5.1. Importance of Measurement Location
One of the most significant findings was the superior performance of position-dependent models, particularly those utilizing NIR data collected from the skin at the stomach region of the fish. Across all classifiers, this specific location consistently yielded higher accuracy, suggesting that the stomach area may provide more relevant spectral information for detecting urea content, possibly due to the concentration or distribution of chemical compounds in that region. This insight is crucial as it indicates that, for practical applications of NIR spectroscopy in fish safety, careful consideration must be given to the anatomical site of measurement.
5.2. Performance of Machine Learning Models
The study demonstrated that traditional ML models, such as Decision Trees (DT), K-Nearest Neighbors (KNN), Support Vector Machines (SVM), and Extreme Gradient Boosting (XGB), could effectively classify fish samples with varying degrees of accuracy depending on the feature type and measurement position. However, the Convolutional Neural Network (CNN) model, particularly when combined with the “prep + der1” feature extraction technique, outperformed these traditional methods. The CNN model’s ability to achieve an accuracy of 83.9% underscores the potential of DL techniques in handling complex spectral data, where subtle patterns in the NIR spectra can be leveraged for more accurate classification.
5.3. Role of Feature Extraction
The effectiveness of different feature extraction methods varied across models, with combined features (e.g., pre-processed spectrum with its first derivative) generally leading to better performance. This suggests that incorporating multiple levels of spectral information helps in capturing more discriminative features, which is particularly beneficial for complex models like CNNs. The superior performance of the “prep + der1” combination in the CNN model highlights the importance of selecting appropriate feature vectors that align with the model’s architecture and learning capacity.
5.4. Implications for Practical Application
The findings from this study have practical implications for the development of NIR-based fish safety testing tools. The high accuracy achieved by the CNN model, particularly at the stomach region, suggests that such models could be integrated into rapid, non-destructive testing devices.
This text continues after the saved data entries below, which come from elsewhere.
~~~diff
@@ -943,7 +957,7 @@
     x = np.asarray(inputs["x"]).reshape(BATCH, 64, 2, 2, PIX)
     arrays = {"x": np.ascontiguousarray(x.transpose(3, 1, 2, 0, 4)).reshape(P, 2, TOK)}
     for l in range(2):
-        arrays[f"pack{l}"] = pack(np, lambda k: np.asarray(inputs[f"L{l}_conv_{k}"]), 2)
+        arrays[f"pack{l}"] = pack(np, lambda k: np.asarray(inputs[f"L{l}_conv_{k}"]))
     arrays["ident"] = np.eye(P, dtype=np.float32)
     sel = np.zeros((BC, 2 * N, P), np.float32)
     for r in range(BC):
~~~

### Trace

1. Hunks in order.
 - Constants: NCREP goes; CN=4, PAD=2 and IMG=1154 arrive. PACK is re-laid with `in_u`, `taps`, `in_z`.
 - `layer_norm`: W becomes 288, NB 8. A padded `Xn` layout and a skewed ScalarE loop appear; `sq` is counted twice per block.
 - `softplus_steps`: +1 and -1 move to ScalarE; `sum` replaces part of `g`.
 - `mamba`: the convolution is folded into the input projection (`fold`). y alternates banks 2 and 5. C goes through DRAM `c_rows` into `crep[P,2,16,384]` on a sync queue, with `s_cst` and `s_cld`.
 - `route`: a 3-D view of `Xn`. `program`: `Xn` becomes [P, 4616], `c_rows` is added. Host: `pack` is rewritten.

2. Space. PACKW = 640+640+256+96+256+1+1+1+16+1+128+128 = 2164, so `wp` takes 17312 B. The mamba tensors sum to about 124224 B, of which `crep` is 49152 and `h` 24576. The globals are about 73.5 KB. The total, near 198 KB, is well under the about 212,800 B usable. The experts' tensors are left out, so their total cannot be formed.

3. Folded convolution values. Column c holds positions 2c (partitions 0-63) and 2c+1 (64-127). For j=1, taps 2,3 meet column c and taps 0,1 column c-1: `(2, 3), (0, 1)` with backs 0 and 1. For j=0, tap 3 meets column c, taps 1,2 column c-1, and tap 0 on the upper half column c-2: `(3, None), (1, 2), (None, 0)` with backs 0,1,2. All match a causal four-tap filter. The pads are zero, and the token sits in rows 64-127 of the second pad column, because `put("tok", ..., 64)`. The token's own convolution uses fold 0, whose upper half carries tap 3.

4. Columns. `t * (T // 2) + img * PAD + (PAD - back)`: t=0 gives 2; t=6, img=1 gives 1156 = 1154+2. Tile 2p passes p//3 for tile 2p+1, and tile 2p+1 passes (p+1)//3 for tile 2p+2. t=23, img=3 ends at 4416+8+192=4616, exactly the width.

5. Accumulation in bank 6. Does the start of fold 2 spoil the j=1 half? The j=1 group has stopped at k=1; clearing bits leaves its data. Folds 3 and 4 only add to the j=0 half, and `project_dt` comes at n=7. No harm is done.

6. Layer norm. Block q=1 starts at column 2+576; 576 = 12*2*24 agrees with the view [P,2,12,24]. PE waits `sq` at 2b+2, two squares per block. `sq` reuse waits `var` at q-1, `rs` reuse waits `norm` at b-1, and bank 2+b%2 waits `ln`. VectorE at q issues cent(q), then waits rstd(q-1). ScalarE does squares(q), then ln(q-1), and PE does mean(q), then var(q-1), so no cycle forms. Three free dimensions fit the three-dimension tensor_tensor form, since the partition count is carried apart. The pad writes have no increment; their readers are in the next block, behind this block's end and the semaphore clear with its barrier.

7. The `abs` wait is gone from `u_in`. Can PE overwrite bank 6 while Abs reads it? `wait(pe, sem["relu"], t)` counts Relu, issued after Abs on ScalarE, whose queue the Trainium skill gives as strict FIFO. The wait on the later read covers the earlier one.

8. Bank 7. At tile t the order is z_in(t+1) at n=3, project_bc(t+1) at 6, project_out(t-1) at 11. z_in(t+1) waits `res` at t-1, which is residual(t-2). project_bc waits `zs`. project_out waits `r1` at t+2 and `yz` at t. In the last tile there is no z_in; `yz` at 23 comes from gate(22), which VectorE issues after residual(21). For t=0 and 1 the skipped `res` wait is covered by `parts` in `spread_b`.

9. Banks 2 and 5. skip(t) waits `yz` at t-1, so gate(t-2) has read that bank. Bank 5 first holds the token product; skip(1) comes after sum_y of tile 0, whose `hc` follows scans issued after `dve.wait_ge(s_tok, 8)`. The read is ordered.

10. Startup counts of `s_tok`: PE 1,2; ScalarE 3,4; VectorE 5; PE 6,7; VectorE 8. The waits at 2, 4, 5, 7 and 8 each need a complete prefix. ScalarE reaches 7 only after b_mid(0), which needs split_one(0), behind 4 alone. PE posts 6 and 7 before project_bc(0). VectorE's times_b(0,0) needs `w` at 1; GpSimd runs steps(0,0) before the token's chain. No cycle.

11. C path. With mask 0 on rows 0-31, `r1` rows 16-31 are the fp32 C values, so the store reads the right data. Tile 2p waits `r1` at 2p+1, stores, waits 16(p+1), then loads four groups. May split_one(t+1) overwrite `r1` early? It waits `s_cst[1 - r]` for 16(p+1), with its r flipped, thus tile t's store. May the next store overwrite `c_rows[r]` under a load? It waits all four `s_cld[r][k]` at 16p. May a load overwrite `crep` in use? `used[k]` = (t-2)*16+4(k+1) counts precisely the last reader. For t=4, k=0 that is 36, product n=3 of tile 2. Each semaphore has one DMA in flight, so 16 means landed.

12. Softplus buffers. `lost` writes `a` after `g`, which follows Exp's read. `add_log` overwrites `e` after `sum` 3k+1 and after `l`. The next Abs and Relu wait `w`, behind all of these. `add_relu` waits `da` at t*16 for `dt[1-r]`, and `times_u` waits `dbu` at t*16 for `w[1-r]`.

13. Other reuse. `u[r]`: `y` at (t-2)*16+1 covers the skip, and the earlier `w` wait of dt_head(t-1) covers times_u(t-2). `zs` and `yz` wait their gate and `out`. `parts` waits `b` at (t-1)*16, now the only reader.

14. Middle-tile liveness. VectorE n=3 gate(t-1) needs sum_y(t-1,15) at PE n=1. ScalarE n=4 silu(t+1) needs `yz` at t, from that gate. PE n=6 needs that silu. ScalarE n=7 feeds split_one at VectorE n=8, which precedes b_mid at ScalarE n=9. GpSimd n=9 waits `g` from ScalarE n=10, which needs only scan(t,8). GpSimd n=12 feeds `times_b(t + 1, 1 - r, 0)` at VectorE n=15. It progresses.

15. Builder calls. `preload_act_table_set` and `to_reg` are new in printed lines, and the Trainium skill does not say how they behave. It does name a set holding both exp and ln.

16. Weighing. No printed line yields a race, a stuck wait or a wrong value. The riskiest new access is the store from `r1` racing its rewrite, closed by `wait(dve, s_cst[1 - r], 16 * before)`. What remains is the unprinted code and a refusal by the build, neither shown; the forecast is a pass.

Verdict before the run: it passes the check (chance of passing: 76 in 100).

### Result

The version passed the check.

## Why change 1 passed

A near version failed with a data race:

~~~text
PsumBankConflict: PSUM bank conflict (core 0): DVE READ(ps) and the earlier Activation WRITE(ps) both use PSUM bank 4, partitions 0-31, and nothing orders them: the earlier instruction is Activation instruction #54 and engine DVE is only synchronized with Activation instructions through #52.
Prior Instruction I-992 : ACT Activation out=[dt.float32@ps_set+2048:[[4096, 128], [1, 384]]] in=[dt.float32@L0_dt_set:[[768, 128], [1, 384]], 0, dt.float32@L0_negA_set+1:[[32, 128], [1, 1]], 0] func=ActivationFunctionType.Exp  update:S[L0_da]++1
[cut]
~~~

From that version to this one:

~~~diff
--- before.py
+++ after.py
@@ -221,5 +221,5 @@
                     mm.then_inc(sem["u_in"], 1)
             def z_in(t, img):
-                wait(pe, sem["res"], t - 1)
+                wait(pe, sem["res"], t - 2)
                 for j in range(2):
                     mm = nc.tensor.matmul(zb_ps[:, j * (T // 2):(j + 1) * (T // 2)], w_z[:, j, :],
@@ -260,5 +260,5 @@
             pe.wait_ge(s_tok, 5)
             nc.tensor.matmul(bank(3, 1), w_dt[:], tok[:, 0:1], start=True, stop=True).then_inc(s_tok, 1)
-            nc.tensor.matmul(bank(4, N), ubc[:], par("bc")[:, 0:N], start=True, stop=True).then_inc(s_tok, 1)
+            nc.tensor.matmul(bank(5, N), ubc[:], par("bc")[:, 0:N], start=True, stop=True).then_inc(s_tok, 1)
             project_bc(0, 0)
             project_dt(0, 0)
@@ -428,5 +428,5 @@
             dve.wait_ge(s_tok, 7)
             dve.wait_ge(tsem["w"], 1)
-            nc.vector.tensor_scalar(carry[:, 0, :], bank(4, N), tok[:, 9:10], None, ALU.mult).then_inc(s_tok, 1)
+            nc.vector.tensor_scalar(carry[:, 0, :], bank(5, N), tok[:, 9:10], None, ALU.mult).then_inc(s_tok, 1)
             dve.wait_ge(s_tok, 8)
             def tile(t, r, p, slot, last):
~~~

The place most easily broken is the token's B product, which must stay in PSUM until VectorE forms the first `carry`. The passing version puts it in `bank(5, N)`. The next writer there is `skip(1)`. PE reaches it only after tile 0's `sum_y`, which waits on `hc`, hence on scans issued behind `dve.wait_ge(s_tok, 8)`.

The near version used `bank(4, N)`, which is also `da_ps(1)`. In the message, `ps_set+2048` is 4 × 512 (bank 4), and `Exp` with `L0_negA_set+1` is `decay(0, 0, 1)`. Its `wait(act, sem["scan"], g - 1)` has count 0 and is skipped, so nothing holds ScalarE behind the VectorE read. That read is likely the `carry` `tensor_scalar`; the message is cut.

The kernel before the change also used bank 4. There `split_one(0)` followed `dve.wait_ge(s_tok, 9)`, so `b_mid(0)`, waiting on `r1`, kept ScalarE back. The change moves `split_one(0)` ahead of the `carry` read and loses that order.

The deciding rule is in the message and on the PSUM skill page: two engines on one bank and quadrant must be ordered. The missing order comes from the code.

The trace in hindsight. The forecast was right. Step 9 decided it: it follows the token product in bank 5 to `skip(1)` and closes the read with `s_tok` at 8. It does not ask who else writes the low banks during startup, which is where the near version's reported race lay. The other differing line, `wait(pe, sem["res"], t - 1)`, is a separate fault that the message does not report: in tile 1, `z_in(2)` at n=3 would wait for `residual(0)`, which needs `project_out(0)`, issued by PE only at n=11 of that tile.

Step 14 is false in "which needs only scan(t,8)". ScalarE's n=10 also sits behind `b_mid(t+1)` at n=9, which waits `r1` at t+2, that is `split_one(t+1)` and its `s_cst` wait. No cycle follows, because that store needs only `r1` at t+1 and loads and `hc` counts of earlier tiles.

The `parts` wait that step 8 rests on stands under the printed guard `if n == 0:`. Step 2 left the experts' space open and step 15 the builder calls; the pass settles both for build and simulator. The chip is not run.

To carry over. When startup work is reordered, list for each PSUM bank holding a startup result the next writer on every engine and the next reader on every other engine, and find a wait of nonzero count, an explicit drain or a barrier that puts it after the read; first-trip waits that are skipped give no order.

These devices could offer food safety authorities and industry stakeholders a cost-effective alternative to traditional laboratory methods, allowing for on-site testing and quicker decision-making regarding fish safety.
However, the study also points to limitations, such as the relatively small dataset and the use of a low-cost NIR scanner, which may affect the generalizability of the results. Despite efforts to mitigate this through techniques like dropout and SMOTE, the potential for overfitting in CNN models is another consideration that warrants further exploration.
5.5. Future Research Directions
To build on these findings, future research should focus on expanding the dataset in terms of both sample size and species diversity and exploring the use of higher-quality NIR equipment. Additionally, investigating other safety-related compounds in fish, such as histamine or borax, would help validate the broader applicability of NIR spectroscopy combined with ML/DL methods. Further research could also explore the integration of chemometrics and multivariate data analysis to enhance feature extraction and model performance, potentially enabling more sophisticated classification systems capable of distinguishing among multiple safety classes.
To summarize, this study has laid a strong foundation for the use of NIR spectroscopy and machine learning in fish safety assessment, with significant implications for both research and practical applications in food safety.